1. That the applicant seeks relief by way of application while a dispute of fact exist;

2. That the Applicant seeks declaratory relief and cannot do so by means of motion proceedings;

3. That the LLA has an arbitration clause which the parties to that agreement may not withdraw from.

4. That the LLA has a non-variation clause and can only be amended in writing, which amendment needs be signed by the duly authorized representatives of the parties to the LLA.

5. That the suspensive conditions in the LLA were not fulfilled, which state of affairs means that the LLA never became perfecta;

6. That the contract depends on the existence of the LLA and as the LLA never came into existence, no contractual relationship between the Applicant and the First Respondent exist;

7. In the alternative, the First Respondent lawfully cancelled the contract as a result of the Applicant’s breach thereof and failure to remedy such breach. In this regard the 1st Respondent apparently relies on the Applicant’s alleged duty to sell ‘carbon credits.’

[7] At the onset this court was referred to the previous court applications involving the parties. In particular the Applicant caused an application to be issued in this court under case number 5963/16(the first application).This application was withdrawn after the respondents filed their opposing affidavits. Mr Johannes Petrus Oosthuizen, the deponent in the founding affidavit in this case before me (the second application) was also the deponent in the founding affidavit in case number 5963/16.The parties in the first application were cited as in the 2nd application. In both these cases Mr Oosthuizen testified that the facts contained in the founding affidavits of both applications were, unless indicated within his personal knowledge and were to the best of his knowledge true and correct.

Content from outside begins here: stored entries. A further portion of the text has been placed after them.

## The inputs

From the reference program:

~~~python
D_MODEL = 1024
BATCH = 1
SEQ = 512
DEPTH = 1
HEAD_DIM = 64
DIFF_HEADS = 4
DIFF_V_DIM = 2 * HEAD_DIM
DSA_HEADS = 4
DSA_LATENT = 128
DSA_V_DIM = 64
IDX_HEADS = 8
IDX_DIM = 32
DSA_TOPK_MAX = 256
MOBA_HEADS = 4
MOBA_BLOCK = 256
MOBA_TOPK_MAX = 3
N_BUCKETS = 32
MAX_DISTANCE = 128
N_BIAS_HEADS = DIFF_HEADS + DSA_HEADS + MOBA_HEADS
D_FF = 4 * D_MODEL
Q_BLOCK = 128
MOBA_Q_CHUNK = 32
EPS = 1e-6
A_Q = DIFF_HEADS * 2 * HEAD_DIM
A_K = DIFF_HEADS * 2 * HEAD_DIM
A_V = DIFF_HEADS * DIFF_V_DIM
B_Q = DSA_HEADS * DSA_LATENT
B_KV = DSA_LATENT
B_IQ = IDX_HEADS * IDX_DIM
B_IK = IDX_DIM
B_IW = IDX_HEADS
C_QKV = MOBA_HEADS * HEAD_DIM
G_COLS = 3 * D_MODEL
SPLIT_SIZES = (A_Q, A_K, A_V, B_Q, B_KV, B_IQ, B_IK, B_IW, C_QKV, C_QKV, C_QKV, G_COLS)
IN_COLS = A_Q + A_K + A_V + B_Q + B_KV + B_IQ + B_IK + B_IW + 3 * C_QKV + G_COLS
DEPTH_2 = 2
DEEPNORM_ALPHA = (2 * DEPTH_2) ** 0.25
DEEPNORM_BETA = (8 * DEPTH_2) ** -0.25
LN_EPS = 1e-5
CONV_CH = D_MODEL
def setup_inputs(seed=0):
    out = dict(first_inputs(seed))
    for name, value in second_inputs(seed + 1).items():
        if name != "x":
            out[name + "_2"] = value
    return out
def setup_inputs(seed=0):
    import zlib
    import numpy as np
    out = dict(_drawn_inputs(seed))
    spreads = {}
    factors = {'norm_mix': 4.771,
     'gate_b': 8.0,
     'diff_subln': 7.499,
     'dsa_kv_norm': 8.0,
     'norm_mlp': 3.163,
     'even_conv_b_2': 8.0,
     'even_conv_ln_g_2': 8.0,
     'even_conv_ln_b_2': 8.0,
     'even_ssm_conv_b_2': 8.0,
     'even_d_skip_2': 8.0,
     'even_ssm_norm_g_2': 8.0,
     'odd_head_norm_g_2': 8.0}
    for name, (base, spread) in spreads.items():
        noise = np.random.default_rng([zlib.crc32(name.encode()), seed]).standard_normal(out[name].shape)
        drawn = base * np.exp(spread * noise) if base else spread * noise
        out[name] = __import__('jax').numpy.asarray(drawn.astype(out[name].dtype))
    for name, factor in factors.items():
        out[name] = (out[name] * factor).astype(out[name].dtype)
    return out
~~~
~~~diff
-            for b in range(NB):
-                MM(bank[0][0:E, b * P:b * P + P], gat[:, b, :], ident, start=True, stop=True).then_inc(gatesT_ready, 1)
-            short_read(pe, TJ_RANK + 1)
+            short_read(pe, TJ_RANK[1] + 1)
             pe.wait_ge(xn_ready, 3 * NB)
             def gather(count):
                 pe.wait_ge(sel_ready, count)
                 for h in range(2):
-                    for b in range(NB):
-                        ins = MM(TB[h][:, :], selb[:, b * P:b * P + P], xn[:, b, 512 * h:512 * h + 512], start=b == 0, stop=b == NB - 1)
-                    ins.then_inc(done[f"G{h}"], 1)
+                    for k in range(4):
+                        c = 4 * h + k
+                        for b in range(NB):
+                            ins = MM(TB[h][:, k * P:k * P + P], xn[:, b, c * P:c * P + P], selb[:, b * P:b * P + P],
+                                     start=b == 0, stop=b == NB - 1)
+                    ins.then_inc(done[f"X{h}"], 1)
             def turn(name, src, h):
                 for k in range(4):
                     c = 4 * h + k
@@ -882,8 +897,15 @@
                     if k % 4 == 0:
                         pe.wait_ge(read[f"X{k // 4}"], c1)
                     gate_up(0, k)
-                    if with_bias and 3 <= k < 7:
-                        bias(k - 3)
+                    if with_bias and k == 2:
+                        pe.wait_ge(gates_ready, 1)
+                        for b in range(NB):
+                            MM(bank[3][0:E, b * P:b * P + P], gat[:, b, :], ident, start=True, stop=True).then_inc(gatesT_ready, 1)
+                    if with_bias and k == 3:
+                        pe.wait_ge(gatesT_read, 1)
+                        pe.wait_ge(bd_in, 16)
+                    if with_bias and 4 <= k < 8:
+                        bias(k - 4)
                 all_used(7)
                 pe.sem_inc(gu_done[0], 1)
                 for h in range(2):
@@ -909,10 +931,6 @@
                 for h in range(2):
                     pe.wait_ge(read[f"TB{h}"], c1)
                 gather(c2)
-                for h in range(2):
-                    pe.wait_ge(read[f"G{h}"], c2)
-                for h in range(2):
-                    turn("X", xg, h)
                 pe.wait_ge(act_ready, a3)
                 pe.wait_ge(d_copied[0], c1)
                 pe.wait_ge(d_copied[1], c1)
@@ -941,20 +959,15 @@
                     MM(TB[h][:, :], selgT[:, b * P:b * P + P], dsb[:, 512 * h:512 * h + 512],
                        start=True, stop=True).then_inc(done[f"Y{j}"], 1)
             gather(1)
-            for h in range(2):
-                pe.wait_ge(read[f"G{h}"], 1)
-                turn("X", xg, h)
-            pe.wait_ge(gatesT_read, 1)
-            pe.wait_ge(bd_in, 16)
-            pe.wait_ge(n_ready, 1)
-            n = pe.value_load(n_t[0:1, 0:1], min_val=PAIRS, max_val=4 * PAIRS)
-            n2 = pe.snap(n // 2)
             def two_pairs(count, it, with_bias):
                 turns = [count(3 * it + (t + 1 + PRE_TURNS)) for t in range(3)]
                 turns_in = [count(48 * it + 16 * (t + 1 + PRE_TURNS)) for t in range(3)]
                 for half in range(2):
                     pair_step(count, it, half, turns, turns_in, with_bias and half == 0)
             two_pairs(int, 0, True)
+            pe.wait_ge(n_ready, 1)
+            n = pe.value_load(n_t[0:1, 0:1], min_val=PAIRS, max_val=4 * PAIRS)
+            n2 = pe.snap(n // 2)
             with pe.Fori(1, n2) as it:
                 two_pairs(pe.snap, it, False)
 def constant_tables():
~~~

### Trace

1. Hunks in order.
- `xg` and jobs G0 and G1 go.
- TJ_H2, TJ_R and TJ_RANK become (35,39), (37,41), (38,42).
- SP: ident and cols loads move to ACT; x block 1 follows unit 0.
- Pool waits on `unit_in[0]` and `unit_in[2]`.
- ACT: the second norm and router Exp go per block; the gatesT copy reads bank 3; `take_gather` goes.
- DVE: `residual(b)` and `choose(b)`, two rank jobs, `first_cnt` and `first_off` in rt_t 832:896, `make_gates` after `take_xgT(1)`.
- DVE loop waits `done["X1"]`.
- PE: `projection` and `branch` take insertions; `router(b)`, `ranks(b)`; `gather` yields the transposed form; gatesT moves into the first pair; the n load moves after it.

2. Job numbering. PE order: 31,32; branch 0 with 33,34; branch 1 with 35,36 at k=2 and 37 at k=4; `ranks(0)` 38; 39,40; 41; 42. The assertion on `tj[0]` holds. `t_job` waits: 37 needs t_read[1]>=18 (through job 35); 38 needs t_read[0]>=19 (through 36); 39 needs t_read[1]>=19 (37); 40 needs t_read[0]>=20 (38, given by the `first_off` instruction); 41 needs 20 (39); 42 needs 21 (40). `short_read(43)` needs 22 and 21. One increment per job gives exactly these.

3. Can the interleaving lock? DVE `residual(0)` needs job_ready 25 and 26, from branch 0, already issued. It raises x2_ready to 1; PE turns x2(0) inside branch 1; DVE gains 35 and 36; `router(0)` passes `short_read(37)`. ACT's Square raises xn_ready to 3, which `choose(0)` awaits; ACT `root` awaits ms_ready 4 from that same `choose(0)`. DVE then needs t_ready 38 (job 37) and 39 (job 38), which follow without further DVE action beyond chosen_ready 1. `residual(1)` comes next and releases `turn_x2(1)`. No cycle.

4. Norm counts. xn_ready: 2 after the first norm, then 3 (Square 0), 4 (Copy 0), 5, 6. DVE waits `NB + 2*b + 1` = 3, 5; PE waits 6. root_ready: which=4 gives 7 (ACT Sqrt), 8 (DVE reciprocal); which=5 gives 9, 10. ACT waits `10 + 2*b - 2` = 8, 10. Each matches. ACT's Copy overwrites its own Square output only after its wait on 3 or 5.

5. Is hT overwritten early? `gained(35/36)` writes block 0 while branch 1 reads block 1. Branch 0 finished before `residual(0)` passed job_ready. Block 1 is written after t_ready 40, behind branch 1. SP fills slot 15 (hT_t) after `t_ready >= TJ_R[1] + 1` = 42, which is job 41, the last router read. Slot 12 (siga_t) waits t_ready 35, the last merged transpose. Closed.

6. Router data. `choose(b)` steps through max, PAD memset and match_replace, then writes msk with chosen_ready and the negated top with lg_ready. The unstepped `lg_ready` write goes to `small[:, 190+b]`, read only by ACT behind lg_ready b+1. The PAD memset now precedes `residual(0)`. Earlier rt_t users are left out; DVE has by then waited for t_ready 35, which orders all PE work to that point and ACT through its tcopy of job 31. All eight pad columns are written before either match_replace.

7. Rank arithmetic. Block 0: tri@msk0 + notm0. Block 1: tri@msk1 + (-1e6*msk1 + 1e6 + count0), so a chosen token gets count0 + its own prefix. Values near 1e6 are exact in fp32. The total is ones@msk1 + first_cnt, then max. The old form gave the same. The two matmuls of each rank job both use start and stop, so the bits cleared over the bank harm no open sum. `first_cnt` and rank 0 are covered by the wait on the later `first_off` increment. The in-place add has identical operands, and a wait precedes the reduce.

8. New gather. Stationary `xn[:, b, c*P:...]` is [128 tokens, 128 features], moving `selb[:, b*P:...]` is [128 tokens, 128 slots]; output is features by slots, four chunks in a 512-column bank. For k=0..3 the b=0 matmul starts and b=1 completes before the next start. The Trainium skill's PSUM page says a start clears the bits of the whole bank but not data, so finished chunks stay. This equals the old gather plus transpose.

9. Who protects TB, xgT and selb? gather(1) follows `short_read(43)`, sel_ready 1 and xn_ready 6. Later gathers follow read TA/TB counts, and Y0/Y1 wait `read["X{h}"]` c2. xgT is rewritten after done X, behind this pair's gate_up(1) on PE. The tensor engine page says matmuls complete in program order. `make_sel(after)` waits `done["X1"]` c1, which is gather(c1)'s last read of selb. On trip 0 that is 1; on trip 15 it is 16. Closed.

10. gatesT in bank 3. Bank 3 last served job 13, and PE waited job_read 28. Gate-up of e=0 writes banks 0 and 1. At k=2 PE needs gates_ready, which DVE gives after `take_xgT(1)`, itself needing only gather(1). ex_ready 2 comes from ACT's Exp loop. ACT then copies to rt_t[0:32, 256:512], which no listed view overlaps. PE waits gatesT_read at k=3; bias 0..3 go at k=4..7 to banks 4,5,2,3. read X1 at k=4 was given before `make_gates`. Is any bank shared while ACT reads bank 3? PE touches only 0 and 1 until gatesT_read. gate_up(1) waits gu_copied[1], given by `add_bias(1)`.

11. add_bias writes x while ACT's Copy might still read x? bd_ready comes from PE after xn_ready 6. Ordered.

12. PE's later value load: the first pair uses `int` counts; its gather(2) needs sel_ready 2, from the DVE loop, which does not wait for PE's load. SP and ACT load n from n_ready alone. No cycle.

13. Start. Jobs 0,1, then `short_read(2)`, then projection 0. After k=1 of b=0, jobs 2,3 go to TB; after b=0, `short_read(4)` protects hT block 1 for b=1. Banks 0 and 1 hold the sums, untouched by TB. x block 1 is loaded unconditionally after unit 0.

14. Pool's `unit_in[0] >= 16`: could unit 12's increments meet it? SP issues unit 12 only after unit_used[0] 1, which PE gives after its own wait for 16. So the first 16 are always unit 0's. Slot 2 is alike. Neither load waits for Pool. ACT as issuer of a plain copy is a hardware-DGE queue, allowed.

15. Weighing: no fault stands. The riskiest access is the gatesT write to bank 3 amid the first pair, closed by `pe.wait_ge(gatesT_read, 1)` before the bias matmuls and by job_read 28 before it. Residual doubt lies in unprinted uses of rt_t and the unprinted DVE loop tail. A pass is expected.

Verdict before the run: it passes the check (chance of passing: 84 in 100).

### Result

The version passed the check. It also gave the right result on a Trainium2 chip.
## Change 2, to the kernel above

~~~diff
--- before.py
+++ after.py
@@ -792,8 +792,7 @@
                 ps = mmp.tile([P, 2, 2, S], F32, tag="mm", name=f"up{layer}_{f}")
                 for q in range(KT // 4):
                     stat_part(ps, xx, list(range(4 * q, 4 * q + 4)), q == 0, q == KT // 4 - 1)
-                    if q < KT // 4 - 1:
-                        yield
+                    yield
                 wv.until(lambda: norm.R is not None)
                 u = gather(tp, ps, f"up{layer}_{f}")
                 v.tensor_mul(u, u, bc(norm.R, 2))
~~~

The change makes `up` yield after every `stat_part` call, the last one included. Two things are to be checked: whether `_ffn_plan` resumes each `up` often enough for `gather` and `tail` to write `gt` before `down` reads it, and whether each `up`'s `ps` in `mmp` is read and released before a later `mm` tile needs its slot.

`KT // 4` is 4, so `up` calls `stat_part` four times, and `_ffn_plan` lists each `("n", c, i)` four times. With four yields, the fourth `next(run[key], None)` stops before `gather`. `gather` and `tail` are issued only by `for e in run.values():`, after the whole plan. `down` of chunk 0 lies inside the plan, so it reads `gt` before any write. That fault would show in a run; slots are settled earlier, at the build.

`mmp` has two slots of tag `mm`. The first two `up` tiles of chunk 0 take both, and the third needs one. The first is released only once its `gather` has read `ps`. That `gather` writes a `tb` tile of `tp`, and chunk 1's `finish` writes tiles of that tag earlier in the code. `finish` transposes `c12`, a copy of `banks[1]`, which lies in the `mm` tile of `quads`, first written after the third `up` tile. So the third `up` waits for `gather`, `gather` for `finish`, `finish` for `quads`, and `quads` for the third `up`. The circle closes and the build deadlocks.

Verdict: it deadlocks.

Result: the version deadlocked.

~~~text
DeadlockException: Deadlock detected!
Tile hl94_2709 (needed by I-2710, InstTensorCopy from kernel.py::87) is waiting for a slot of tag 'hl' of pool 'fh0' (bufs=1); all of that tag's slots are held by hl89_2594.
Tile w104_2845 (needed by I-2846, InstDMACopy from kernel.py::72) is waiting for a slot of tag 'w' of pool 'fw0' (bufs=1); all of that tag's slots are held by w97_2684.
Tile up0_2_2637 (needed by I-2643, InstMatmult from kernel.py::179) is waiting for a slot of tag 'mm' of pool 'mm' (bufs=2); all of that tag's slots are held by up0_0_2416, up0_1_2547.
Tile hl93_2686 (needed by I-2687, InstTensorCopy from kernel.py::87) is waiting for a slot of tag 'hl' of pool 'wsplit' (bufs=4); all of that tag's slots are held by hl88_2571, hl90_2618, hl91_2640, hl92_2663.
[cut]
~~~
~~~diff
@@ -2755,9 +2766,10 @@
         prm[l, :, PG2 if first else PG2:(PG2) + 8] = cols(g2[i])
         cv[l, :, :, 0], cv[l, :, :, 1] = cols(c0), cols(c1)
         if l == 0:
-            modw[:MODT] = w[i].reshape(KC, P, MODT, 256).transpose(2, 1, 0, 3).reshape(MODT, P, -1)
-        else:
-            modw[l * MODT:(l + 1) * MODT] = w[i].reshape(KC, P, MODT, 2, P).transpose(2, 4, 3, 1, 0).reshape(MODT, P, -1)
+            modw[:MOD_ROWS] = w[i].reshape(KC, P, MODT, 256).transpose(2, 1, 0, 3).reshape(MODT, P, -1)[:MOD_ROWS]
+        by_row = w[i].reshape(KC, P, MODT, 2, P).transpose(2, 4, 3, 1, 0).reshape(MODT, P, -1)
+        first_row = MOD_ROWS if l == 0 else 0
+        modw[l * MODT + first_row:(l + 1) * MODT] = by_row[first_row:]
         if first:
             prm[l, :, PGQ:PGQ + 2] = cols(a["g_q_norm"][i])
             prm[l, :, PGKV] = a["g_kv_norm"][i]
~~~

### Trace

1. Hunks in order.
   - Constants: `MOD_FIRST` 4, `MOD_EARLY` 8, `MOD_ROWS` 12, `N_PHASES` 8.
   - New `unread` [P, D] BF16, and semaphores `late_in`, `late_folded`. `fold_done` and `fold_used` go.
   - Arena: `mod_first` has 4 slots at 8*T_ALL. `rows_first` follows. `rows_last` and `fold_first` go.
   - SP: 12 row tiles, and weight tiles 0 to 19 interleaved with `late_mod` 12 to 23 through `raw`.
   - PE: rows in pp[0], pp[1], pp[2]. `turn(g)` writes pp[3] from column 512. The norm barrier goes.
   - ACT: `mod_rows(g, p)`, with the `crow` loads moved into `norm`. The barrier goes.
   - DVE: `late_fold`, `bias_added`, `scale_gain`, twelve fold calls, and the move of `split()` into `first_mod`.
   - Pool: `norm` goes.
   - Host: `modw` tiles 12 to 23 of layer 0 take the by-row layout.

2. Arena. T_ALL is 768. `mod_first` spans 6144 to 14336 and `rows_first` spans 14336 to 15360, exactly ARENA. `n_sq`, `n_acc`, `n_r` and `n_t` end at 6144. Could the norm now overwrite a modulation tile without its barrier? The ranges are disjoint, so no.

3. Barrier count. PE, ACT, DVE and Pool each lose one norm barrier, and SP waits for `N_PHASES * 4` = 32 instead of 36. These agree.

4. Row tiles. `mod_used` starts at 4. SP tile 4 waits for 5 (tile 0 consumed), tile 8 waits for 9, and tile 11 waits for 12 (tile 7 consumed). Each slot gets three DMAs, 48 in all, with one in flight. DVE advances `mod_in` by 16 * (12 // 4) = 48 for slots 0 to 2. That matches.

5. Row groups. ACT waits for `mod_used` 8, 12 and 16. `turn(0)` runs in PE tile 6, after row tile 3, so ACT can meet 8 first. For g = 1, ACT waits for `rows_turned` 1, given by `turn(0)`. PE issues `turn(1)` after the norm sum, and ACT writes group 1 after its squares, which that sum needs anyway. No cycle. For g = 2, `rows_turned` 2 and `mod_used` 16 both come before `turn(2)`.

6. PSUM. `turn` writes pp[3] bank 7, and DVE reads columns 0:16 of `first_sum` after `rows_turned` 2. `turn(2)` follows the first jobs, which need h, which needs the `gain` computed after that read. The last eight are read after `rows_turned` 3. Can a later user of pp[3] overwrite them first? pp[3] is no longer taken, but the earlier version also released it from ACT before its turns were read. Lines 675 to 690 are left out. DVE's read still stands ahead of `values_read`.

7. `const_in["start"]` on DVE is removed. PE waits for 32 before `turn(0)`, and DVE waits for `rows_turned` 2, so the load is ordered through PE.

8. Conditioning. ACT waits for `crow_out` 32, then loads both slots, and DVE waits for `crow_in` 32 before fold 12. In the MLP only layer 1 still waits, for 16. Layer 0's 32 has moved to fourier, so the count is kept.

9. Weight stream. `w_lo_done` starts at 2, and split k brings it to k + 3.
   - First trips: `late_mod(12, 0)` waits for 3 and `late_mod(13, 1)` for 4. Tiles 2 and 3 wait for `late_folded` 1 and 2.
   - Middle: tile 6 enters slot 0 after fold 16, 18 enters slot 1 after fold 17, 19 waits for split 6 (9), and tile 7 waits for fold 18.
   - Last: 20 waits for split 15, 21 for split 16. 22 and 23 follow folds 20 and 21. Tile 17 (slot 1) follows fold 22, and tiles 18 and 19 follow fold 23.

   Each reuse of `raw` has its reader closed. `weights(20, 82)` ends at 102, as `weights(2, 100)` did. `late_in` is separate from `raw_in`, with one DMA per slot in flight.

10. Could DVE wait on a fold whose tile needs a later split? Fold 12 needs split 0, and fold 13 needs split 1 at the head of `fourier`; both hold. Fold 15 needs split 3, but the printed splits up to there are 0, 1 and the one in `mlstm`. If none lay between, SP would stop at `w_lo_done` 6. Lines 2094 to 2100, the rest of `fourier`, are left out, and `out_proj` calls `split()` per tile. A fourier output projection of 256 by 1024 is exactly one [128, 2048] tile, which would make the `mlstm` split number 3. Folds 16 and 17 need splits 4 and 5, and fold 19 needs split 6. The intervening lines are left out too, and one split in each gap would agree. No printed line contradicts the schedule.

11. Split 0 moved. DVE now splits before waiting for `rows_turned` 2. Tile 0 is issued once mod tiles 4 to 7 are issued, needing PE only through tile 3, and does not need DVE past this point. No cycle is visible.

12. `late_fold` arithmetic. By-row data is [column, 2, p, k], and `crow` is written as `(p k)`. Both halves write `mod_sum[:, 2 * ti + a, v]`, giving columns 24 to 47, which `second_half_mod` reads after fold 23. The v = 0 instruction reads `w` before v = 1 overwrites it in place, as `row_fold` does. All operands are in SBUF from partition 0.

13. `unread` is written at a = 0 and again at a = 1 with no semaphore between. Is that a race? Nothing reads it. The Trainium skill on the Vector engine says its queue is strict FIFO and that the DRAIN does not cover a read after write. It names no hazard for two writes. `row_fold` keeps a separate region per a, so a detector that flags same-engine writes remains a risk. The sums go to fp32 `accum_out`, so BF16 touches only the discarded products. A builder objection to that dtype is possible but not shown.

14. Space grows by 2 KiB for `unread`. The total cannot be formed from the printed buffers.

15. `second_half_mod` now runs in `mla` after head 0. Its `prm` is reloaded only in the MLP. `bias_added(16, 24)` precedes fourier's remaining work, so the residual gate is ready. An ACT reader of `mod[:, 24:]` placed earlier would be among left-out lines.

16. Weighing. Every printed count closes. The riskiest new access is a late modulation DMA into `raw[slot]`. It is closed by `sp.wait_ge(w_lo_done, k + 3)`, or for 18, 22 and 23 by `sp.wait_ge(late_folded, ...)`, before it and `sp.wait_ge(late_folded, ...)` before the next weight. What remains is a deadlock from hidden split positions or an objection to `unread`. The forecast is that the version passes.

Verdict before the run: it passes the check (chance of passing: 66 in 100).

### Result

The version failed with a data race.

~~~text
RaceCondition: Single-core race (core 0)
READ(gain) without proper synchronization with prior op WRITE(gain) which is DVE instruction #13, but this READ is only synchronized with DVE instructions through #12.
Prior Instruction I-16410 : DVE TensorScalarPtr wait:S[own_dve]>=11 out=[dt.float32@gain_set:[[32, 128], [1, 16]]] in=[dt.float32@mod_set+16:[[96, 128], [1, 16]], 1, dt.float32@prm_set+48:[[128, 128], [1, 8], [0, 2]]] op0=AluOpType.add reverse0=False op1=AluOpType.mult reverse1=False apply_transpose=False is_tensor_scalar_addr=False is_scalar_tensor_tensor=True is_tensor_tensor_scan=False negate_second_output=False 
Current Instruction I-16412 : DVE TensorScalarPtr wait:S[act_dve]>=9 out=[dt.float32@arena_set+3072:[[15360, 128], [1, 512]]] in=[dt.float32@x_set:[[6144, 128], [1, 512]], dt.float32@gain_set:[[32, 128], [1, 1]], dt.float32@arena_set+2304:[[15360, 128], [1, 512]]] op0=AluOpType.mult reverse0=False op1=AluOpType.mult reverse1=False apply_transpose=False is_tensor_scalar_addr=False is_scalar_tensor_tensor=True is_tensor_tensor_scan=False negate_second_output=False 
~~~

[8] Mr Oosthuizen deposed in the first application that the Applicant and the 2nd Respondent entered into a verbal land availability agreement relating to the development of a residential township on the land described as ‘Extension 19,Thabong’and ‘Extension20,Thabong’by erecting low income housing. In the 2nd application he makes the same allegations under oath save to now change and indicate that the LLA was in writing. He avers in the 2nd application that at the time of launching the first application he had forgotten about the existence of some of the written agreements between the Applicant and the 2nd Respondent. He further indicates that he realised that he had unintentionally failed to disclose all of the relevant facts in the first application as a result of which he withdrew the same. He subsequently brought an application in this court under case number 5377/2077 compelling the 2nd Respondent to provide it with the LLA and copies of any or all written approved extensions of the LLA. The 2nd Respondent, through its attorneys forwarded the LLA as well as an addendum to the LLA signed on the 6th October 2008.The attorneys to the 2nd Respondent also alluded to the fact that their client only had the LLA and the addendum dated 6th October 2008 in their possession and that ‘a diligent search was conducted in respect of other agreements [the applicant] requested but same could not be found despite such a search’ (my emphasis).

[9] Mr Oosthuizen in the first application emphatically states that:

5.6.2.1 Even though clause 3 of annexure ‘QL4’ [in casu it is annexure ‘QL7’] hereto may create…an impression, the Applicant and the First Respondent never concluded a written agreement prior to annexure ‘QL4’hereto.” It is pertinently clear that the Applicant denied vehemently that LLA was ever concluded between the Applicant and the 2nd Respondent. Its existence was therefore denied. The explanation Mr Oosthuizen gives that he had forgotten about the existence of other agreements is simply too easy and unacceptable. The reason I say so is that the LLA is actually the agreement upon which this application or any action whatsoever the Applicant may have against the respondents and all the subsequent agreements are based on. It is actually the foundation upon which the whole cause of action is based or founded upon. It stands to reason that without the LLA he had no action. How could he then forget about this document which is a basis for a claim of millions of rands?  It is difficult to fathom. Quiet apart from this, one is left wondering what else Mr Oosthuizen has forgotten or as he said in his own words that he ‘unintentionally failed to disclose’ certain facts.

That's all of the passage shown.